We should probably send out the word to Universities and
trade schools. There have to be classes in "SQA Automation"
that need challenging and rewarding "real world" assignments.
(And my call for the "adopt a man page" project is still
floating around, too).

This would give a users of a new kernel some assurance that
this kernel works on *their* mixture of hardware.

We'd also like a couple hundred (thousand) DejaGNU scripts
for various of applications. We might have a massive
./configure script that finds various packages that are
installed on the testbed system (elm, fractint, PostgreSQL,
etc) and run suites of reqressions one each of those.

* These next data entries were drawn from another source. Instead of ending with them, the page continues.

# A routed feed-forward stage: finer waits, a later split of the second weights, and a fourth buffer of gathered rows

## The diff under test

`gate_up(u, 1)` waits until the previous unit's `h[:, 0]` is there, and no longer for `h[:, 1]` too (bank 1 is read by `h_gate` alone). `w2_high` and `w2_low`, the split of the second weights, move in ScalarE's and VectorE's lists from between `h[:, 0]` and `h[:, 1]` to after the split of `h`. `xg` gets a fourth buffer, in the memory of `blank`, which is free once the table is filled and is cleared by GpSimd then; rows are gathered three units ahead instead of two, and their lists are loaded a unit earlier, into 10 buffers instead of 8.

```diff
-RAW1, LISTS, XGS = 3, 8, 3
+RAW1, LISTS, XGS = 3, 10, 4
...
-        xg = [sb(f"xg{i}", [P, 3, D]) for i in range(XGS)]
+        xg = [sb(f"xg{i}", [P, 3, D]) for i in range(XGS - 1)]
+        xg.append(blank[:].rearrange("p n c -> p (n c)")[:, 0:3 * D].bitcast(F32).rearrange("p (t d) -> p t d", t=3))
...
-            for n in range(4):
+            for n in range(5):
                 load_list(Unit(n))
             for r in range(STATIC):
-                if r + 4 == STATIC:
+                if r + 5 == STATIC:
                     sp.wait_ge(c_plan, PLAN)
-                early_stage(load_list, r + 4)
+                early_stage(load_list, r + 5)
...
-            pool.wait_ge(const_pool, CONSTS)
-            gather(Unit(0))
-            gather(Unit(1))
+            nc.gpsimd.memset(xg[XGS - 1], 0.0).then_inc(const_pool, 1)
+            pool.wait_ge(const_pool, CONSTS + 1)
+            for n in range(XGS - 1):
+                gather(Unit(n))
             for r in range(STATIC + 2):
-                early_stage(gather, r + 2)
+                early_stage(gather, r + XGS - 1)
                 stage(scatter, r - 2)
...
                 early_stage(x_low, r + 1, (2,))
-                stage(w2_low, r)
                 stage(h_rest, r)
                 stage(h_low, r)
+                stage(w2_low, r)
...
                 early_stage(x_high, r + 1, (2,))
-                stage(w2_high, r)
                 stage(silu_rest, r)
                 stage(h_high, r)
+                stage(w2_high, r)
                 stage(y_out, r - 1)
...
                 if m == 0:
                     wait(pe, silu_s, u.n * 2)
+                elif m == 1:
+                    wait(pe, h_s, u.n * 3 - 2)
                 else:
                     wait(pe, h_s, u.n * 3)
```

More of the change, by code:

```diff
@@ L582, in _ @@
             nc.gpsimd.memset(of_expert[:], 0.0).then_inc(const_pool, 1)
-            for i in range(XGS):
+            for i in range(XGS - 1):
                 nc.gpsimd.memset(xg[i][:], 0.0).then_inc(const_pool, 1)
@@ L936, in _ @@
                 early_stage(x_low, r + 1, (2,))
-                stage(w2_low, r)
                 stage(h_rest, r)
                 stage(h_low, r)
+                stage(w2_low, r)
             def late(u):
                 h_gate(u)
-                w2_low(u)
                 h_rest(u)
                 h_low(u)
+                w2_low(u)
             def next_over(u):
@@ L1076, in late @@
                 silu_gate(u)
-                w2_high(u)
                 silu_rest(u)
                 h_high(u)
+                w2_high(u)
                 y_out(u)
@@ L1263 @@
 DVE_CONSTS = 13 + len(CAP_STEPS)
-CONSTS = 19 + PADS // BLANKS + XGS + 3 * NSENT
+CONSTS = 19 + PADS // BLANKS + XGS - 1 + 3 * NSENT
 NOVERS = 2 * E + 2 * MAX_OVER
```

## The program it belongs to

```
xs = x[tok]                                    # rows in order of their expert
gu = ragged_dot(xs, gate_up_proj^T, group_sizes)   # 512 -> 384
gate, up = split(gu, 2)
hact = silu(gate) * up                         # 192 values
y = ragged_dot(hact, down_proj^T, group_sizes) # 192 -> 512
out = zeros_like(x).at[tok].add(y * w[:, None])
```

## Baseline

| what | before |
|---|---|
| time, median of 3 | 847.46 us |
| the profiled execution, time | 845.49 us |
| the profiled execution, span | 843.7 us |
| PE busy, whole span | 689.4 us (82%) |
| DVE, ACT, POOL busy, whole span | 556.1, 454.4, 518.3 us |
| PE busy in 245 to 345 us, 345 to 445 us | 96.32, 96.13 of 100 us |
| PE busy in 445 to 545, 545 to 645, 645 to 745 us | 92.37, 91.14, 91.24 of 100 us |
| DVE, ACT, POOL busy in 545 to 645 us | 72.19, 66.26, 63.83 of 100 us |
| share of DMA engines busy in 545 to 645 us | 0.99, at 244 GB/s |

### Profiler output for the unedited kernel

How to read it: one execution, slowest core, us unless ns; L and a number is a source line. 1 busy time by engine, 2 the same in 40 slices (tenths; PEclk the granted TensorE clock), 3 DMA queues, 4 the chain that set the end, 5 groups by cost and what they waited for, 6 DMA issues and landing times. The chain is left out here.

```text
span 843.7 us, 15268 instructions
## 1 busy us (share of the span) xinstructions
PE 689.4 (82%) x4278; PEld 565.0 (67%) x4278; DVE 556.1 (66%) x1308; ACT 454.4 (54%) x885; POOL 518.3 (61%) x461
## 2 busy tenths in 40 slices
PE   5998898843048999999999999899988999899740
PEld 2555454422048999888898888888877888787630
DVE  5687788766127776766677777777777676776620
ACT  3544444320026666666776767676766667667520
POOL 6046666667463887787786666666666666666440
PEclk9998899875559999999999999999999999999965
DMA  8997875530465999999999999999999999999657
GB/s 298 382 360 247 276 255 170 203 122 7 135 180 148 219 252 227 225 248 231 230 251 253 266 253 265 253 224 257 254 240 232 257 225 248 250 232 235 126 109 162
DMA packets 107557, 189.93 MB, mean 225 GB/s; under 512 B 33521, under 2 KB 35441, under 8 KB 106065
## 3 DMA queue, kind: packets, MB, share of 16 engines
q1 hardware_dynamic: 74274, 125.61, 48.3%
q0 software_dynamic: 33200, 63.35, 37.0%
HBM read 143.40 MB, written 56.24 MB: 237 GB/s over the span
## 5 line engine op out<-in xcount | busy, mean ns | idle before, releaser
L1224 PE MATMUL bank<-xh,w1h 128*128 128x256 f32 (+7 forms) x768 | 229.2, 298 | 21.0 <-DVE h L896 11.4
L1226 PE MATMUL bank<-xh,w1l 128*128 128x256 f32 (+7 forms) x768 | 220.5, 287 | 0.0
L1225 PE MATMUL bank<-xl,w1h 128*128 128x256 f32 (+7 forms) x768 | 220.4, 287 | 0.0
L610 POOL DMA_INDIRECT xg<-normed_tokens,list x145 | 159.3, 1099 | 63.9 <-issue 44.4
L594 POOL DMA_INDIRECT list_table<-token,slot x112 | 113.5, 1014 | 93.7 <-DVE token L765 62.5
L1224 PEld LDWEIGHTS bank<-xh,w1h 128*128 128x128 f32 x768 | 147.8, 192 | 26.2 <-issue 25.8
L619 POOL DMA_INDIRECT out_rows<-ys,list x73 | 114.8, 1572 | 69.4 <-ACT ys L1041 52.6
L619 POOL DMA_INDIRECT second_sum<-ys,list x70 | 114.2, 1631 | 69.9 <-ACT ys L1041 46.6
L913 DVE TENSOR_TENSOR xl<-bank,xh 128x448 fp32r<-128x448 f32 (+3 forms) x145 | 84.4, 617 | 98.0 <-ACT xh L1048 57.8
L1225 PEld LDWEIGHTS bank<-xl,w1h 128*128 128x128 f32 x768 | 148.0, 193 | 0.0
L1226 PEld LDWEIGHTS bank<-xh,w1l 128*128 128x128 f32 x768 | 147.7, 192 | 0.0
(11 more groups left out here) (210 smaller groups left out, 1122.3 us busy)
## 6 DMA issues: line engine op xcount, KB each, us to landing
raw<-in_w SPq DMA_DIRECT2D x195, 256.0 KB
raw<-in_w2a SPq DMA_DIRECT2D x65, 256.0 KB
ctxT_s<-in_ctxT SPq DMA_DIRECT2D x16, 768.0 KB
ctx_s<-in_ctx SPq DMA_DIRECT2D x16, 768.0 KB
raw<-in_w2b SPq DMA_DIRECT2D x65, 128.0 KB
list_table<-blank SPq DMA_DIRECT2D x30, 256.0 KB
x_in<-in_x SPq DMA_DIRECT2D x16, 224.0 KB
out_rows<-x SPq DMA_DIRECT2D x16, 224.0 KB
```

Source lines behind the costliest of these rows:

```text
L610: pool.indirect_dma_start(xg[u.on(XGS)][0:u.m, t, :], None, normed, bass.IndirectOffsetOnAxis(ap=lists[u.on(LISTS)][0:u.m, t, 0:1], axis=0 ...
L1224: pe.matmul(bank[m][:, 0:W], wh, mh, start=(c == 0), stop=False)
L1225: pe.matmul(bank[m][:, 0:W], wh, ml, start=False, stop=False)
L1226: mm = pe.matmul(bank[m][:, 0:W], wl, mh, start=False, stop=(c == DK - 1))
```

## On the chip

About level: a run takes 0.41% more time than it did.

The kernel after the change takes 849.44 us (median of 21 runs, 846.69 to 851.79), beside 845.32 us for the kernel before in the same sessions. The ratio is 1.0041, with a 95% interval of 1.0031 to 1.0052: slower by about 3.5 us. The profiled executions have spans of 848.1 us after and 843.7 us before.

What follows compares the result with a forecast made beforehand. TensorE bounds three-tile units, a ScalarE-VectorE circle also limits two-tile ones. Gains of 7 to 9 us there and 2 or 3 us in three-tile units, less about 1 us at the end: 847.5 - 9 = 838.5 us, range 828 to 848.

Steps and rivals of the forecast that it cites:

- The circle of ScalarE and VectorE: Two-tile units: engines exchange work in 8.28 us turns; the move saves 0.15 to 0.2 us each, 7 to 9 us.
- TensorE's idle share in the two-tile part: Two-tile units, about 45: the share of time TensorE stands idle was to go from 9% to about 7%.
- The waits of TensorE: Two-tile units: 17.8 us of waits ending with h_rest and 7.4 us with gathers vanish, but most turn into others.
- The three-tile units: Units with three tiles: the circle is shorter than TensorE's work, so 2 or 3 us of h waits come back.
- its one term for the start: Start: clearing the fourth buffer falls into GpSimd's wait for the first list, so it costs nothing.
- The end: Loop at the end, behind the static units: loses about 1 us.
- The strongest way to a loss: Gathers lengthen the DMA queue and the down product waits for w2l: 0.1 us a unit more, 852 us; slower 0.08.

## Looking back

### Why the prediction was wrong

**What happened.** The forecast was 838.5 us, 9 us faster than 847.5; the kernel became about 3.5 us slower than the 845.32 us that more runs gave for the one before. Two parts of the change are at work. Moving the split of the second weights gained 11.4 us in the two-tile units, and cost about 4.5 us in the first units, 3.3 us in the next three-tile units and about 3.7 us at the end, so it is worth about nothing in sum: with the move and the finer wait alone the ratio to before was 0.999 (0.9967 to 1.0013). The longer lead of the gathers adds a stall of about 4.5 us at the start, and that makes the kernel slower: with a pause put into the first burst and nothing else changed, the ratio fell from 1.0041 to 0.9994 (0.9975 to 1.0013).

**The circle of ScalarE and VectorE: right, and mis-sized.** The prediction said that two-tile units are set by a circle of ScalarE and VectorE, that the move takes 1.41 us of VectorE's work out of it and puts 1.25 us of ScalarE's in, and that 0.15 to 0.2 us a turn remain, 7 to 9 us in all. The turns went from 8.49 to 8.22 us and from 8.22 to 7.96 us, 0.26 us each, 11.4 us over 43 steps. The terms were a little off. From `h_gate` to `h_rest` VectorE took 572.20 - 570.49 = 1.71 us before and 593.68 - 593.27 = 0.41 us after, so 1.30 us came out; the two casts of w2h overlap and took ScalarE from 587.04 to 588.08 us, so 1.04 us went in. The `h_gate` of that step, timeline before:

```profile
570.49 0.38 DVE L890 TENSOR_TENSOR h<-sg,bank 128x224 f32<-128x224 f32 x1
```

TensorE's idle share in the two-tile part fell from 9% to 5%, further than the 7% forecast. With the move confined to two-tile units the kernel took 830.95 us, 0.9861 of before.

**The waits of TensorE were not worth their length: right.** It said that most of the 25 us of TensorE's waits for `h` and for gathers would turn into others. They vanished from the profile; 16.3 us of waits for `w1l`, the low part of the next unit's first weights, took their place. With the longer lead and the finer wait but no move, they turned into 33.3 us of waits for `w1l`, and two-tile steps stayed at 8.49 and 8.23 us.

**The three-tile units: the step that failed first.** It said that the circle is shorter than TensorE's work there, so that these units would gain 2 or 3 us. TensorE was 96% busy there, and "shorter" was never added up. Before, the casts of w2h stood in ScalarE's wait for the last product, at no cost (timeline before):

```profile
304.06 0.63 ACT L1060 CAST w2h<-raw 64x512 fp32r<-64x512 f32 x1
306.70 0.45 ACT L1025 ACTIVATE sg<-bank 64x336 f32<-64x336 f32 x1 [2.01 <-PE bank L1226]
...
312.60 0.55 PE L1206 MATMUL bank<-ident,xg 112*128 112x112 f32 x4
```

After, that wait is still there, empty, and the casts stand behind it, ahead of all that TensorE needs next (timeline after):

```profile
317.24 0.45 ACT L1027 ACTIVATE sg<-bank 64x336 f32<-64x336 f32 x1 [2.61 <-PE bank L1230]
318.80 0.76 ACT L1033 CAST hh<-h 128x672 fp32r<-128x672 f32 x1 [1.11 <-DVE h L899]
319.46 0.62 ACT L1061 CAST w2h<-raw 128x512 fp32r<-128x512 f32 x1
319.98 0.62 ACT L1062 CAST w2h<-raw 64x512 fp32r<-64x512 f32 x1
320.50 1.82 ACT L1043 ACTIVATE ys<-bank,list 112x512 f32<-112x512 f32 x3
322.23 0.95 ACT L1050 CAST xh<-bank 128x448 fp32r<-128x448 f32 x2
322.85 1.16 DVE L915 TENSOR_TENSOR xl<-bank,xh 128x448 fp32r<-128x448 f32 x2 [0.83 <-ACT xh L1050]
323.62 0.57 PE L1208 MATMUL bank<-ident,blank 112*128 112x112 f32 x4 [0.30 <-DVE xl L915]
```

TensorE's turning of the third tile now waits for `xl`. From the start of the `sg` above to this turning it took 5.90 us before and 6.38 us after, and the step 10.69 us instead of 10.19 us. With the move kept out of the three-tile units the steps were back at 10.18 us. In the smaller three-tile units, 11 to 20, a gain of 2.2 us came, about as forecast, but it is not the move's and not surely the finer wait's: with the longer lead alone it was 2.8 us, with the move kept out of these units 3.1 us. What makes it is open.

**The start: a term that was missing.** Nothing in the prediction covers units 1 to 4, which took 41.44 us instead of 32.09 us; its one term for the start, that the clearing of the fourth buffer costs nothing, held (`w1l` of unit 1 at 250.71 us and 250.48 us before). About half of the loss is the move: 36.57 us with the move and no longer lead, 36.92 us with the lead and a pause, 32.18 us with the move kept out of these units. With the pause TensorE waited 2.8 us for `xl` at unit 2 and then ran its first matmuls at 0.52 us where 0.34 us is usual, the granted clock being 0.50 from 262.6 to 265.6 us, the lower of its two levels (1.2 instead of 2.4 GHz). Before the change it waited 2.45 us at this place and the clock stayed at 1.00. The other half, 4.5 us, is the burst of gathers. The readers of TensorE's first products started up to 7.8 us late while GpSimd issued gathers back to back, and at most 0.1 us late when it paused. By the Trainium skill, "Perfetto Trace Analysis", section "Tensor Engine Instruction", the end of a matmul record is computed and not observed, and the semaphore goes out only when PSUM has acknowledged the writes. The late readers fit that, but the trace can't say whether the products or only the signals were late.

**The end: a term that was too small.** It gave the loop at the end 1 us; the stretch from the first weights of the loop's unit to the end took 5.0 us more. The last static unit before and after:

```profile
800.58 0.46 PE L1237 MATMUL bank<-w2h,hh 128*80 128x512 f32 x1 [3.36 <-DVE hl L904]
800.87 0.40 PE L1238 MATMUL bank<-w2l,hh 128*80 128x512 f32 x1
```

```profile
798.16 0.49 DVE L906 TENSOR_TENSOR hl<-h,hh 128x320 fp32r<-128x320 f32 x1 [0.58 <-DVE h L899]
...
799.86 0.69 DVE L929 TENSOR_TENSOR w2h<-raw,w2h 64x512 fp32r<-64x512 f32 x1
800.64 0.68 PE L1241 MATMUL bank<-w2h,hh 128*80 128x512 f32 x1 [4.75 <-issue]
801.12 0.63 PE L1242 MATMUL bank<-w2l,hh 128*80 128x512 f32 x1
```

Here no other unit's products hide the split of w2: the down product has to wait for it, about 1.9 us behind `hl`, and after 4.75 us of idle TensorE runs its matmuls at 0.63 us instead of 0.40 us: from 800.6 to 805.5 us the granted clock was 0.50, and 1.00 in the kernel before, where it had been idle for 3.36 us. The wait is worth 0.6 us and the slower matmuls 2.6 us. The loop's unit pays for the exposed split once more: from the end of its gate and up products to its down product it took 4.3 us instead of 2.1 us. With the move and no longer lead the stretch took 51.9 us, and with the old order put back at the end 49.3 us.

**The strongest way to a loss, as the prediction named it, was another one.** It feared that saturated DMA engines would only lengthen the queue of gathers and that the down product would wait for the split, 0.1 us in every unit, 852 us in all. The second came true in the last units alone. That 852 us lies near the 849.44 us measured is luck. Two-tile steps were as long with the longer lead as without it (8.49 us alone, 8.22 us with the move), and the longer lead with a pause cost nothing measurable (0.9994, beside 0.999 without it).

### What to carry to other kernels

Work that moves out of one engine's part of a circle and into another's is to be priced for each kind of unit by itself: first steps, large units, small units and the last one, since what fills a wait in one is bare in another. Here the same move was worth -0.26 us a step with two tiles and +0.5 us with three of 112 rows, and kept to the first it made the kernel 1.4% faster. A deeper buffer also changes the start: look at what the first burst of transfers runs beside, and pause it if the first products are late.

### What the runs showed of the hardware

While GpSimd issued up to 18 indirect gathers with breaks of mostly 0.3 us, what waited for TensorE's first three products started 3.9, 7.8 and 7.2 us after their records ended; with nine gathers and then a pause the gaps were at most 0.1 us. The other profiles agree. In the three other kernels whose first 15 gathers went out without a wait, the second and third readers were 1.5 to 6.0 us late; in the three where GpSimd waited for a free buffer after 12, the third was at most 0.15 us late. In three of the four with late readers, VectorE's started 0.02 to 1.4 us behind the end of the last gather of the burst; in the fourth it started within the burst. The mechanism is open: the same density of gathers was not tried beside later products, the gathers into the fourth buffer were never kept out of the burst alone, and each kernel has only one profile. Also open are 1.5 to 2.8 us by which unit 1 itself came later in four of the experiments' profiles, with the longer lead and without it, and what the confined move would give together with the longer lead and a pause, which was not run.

This would give the users of a new kernel some assurance that
it works with *their* software.

(One might ask how much value we all get back from them.
Given the large number of configuration options in the Linux
kernel -- I've been amazed for years that I can more or less
arbitrarily select a set of options and get a running
kernel out of it. I'd hate to see a dependency tree of all
the options, and I'm fascinated that various drivers are
stomping all over one another, all the time).

Another thing that I think would be very cool is if a few
organizations -- the ones that really have a strategic
interest in Linux -- were to devote a few machines to
full time regression testing. Have these machines run
an automated process that builds many different kernels
(spanning the tree of available compile time options) and
having small isolated networks of these hammering on
one another.

> Recommendation:
>
> For 2.2: Freeze, fix the bugs and get things out ASAP before trying any
> new ideas that will break things again. It will be difficult to get 2.2.X
> accepted since most people by this time are mostly satisfied with 2.0.X
> kernels and have developed patches for 2.0.X if they need more
> functionality.

I know people who still run 0.99p15 or 1.09, or 1.2.13.
The people who adopted Linux a long time ago tend to be
the "daring" early adopter types. The huge surge in users
that we've had since 2.x shipped are *not* pre-selected for
this characteristic. So we should face the simple fact that
2.0.x will be around for a long time to come.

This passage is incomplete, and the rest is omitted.